Problem statement: In the entries below, every line with the string "check" is to be reported.

Stored entries:

▬▬▬▬▬▬▬▬▬▬

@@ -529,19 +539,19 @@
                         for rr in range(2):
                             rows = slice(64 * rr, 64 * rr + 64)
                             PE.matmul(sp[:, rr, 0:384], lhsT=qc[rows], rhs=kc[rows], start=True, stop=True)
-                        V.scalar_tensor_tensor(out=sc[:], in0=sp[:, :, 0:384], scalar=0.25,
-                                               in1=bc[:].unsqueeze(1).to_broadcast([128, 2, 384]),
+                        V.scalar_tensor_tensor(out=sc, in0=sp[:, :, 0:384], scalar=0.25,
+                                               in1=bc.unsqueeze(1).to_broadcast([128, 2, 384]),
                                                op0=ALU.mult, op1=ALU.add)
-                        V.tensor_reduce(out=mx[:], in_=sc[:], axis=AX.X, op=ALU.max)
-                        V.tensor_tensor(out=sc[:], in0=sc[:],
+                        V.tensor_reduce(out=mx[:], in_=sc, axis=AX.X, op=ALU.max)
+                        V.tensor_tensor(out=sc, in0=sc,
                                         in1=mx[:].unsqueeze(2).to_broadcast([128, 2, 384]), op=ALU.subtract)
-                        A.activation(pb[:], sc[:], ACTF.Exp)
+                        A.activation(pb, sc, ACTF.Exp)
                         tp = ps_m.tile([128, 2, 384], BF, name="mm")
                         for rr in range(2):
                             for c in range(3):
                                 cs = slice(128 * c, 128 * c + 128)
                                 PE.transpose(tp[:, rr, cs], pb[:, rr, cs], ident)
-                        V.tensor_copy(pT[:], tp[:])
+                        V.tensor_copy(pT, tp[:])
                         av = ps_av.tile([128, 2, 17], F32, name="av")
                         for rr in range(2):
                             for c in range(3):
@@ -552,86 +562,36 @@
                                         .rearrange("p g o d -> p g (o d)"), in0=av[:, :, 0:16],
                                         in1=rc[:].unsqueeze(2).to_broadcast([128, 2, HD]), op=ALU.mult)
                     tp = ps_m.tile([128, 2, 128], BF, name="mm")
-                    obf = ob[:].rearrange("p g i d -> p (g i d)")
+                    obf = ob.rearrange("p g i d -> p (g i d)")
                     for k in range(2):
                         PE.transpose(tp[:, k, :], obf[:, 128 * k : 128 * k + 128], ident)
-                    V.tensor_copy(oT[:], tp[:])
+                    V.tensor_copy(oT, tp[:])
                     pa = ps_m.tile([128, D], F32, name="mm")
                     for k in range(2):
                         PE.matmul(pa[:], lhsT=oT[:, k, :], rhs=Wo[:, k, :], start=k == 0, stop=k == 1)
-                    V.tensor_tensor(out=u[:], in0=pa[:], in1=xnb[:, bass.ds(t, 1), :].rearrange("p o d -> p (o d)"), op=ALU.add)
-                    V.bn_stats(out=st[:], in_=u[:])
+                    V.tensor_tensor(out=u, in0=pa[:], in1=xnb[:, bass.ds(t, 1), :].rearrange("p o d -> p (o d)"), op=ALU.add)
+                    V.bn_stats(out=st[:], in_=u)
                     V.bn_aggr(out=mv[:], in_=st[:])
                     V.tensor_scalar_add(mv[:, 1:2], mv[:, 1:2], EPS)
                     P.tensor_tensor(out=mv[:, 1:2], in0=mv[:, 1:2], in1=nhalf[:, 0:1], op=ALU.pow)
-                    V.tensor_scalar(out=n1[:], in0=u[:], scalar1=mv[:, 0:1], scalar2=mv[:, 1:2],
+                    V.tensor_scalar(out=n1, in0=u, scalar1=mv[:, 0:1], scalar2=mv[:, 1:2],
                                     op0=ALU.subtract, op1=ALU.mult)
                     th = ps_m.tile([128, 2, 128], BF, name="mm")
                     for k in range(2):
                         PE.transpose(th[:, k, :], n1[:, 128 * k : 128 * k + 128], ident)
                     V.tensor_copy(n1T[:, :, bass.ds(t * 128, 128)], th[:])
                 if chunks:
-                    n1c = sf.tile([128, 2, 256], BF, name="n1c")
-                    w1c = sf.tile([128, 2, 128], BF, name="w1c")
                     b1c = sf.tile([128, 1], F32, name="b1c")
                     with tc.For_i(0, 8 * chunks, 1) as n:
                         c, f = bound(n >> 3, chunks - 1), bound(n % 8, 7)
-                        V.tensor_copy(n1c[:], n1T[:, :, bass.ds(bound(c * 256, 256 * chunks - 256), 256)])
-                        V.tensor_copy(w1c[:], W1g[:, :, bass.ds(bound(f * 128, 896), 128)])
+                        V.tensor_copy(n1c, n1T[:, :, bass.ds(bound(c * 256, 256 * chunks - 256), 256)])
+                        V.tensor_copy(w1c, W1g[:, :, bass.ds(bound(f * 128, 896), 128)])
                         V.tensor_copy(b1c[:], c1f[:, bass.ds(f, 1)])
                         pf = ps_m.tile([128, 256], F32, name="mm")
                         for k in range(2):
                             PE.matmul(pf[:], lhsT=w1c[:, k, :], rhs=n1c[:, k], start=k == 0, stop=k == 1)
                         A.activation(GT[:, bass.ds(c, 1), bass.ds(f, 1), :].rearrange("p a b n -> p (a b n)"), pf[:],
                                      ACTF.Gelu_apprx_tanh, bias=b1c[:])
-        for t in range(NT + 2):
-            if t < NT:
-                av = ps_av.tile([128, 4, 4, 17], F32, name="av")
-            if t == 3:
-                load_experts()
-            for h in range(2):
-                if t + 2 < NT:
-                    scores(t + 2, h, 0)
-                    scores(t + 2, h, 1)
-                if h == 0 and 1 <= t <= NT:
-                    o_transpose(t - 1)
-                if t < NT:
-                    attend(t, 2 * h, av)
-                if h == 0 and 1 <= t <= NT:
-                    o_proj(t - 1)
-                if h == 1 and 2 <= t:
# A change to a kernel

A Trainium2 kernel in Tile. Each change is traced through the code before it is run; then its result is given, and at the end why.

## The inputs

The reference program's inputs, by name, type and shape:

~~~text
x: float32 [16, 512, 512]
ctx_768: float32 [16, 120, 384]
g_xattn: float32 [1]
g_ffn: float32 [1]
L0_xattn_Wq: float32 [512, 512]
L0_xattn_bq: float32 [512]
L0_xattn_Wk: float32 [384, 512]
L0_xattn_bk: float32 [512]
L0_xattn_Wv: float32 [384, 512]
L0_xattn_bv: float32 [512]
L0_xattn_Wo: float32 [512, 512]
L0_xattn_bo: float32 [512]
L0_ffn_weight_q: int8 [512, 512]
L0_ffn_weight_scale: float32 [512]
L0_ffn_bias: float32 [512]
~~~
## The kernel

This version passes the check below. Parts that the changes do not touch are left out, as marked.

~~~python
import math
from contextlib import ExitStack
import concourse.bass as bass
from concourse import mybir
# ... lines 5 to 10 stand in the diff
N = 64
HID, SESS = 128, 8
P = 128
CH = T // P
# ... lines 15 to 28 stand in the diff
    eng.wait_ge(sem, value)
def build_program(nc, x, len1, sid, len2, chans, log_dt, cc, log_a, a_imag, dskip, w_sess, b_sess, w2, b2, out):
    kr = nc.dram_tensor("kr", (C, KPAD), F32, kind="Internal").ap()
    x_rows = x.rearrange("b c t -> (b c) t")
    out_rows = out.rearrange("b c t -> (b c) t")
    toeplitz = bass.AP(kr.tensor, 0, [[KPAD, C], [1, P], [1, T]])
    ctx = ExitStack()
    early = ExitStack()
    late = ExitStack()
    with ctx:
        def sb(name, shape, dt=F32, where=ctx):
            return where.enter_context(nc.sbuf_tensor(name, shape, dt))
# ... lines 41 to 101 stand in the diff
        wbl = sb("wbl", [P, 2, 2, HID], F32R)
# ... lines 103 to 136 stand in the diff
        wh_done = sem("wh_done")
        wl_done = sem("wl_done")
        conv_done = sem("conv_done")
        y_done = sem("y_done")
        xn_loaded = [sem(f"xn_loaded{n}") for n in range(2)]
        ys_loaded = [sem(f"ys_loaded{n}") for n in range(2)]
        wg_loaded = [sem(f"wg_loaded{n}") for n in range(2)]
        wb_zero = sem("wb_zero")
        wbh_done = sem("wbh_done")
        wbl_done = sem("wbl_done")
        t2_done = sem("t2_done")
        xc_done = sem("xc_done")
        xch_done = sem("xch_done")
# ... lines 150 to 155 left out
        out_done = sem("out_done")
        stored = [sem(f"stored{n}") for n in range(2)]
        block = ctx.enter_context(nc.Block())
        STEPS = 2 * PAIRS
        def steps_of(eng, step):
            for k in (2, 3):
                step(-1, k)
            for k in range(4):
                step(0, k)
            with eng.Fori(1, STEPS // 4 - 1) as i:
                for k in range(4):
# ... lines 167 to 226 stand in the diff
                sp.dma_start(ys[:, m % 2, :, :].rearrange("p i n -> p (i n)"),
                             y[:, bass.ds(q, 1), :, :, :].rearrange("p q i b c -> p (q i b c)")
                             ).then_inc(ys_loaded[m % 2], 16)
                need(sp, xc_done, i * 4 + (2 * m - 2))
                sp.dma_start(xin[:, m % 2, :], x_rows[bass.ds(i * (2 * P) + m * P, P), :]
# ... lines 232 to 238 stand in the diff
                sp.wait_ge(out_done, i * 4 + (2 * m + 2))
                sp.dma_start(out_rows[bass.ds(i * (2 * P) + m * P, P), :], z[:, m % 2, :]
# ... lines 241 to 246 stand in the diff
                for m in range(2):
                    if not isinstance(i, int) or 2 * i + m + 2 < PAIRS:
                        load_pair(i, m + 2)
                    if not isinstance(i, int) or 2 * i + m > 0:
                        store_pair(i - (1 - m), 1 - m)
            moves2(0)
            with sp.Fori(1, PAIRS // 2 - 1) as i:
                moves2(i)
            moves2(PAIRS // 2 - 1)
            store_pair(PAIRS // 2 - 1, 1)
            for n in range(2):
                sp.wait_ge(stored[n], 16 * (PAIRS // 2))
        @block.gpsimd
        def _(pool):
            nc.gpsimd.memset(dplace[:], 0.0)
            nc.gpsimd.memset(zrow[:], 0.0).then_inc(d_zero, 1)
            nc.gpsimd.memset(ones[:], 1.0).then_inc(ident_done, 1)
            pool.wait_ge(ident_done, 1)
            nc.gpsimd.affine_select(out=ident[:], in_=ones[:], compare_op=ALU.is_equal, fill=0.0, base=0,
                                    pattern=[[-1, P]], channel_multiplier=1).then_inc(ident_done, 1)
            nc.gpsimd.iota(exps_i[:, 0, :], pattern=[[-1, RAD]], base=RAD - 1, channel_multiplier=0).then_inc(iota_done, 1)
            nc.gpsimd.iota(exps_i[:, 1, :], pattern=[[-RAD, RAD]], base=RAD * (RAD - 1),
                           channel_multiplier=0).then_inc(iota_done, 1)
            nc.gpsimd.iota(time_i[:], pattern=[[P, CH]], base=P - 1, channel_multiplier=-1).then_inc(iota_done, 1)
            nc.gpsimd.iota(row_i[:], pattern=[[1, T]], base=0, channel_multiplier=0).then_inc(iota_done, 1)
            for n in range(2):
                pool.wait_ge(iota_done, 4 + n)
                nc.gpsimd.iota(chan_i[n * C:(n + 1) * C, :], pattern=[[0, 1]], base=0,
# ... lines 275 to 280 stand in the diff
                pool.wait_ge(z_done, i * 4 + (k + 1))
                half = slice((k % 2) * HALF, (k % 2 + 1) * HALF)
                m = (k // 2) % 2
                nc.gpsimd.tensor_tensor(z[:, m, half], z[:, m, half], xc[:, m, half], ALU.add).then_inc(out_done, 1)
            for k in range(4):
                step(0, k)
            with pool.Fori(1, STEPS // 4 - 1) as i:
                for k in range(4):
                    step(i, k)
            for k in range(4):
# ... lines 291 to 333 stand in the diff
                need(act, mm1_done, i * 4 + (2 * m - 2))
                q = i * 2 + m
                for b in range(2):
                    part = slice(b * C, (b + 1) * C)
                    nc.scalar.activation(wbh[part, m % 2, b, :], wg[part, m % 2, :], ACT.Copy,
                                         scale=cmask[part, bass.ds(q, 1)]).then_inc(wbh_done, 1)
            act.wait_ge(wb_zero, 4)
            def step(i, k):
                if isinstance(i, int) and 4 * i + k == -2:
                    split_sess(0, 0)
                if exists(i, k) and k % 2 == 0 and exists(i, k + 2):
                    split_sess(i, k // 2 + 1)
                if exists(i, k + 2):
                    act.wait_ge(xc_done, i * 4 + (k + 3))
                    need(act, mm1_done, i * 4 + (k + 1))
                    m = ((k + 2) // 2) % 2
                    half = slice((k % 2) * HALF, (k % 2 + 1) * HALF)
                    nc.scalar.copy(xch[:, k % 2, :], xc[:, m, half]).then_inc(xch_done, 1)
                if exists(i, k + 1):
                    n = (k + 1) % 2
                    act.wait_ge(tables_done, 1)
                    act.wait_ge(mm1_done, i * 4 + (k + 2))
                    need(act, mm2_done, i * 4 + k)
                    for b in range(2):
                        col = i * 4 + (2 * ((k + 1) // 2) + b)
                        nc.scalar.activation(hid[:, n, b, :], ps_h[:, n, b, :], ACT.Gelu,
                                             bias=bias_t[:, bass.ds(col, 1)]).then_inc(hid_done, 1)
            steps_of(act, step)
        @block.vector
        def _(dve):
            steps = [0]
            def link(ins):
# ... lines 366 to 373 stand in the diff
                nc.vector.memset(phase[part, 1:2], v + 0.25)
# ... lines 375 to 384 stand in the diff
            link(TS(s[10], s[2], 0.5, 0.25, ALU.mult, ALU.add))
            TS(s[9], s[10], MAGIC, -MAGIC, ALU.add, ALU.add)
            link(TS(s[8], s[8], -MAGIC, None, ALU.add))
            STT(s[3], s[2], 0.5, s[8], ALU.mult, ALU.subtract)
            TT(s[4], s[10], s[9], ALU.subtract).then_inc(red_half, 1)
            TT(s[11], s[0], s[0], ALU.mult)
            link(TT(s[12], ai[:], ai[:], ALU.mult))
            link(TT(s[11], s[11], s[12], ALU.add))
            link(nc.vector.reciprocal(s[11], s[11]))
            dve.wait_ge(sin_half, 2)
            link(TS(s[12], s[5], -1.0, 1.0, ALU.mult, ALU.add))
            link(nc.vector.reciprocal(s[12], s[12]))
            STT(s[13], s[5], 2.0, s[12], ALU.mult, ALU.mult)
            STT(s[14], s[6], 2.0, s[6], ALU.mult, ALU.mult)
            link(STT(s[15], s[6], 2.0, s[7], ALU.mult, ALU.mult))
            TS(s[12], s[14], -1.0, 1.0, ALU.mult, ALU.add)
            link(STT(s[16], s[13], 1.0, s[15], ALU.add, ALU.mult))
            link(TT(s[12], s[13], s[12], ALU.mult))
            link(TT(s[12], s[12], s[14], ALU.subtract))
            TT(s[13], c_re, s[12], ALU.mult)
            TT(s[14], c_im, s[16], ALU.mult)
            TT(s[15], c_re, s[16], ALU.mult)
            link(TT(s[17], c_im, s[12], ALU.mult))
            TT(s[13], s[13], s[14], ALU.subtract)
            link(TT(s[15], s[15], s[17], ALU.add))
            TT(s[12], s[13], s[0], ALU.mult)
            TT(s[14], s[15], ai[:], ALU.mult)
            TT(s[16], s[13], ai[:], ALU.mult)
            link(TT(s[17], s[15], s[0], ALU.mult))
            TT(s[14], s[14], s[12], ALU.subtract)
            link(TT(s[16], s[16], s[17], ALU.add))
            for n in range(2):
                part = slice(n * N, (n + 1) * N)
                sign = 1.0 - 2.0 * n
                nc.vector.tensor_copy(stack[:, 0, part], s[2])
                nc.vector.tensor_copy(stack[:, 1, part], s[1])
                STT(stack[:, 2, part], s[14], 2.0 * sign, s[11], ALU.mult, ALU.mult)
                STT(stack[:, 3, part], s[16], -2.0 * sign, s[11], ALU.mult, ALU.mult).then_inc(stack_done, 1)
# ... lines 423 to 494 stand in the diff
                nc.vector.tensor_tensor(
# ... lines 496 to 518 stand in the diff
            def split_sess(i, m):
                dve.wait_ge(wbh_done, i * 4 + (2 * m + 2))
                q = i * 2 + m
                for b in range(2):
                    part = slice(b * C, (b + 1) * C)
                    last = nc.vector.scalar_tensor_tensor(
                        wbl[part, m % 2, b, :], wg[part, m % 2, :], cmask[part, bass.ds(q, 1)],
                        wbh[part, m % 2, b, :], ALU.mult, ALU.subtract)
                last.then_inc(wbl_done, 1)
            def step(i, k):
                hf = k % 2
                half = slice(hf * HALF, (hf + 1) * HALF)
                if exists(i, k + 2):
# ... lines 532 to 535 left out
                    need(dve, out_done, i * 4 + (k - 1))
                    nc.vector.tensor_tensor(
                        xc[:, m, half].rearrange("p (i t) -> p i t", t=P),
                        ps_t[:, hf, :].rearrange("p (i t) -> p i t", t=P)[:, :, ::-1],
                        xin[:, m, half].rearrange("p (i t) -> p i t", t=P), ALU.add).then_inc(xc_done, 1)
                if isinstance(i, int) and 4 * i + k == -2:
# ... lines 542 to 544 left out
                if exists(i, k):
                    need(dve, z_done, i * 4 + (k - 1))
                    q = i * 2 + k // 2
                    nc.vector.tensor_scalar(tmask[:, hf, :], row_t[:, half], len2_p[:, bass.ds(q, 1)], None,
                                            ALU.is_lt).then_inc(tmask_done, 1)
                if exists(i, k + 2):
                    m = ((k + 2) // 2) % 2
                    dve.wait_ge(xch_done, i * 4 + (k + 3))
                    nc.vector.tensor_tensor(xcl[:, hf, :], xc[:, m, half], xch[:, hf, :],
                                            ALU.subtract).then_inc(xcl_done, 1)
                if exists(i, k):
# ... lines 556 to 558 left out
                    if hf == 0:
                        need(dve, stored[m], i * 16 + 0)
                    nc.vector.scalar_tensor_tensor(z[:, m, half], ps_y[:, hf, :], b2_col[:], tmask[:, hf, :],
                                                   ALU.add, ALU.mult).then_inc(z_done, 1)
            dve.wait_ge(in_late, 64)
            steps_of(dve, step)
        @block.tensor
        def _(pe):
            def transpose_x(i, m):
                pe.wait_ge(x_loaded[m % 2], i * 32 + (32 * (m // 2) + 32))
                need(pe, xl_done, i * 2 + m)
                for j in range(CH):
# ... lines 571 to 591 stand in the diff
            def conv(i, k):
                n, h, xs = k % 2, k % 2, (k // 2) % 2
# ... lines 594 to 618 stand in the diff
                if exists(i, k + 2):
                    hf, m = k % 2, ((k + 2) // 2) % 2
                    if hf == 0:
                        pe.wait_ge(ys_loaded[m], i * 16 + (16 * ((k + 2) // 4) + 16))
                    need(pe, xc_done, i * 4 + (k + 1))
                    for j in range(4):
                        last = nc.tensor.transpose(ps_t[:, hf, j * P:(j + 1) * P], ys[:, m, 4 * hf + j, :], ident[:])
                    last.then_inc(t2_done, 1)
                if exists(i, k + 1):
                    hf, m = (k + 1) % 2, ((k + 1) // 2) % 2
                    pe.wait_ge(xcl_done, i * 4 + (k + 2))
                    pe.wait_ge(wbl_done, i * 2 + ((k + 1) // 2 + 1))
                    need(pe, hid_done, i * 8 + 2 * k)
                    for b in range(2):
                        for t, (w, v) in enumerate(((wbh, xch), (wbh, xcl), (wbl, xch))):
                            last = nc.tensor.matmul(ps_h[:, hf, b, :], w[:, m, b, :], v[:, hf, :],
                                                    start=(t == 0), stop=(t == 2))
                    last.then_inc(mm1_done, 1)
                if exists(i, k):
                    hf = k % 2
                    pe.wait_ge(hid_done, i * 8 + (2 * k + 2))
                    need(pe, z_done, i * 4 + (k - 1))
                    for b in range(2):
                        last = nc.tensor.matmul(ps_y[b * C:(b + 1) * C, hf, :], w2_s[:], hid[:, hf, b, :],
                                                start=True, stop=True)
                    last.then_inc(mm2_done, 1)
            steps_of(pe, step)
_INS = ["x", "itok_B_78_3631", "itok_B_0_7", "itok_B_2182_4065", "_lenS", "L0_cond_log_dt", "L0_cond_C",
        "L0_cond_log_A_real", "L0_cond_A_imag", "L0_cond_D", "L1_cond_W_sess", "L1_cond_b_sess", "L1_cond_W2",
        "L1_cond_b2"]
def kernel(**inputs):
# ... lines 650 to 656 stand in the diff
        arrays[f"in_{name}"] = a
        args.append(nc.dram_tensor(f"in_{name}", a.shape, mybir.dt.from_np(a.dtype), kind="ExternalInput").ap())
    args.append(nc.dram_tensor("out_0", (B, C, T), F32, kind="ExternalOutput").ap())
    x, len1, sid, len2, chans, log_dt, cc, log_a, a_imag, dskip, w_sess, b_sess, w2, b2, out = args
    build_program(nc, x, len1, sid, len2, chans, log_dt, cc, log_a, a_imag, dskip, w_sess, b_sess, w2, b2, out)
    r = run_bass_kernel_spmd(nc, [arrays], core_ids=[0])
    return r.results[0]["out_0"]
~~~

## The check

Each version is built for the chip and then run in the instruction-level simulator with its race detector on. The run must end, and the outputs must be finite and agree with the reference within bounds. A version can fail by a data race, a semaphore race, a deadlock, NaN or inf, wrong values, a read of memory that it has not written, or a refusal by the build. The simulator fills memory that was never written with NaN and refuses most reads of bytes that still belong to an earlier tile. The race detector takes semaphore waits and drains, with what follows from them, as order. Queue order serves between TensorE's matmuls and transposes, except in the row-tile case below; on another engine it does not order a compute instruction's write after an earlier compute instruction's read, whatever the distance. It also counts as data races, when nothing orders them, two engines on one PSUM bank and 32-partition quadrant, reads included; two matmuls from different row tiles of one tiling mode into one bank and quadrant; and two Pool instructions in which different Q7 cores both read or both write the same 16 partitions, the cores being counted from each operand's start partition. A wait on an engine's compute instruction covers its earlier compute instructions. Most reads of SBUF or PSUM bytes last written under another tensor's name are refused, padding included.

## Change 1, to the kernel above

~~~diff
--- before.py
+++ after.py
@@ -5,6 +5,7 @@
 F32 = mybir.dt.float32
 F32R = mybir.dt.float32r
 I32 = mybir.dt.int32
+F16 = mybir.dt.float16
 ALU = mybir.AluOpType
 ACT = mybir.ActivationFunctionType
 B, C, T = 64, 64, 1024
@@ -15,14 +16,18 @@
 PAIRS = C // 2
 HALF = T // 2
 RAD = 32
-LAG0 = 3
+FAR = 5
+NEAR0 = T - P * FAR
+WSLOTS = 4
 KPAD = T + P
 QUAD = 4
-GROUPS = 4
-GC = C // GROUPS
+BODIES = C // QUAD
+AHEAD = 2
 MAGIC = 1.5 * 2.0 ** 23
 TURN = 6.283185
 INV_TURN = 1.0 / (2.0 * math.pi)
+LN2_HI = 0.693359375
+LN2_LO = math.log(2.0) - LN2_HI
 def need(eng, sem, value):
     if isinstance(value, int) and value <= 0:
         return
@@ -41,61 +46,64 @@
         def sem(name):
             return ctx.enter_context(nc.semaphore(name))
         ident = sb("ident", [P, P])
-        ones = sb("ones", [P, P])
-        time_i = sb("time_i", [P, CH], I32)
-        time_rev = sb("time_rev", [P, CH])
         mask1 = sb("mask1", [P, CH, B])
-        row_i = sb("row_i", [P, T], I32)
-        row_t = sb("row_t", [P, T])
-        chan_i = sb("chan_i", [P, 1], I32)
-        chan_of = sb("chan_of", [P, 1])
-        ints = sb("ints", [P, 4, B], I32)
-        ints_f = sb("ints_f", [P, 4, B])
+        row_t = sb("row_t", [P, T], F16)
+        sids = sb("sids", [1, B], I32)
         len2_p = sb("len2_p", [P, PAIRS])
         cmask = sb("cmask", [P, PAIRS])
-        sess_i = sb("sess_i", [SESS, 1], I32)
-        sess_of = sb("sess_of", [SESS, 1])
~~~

▬▬▬▬▬▬▬▬▬▬

Exercise output:
This version passes the check below. Parts that the changes do not touch are left out, as marked.
## The check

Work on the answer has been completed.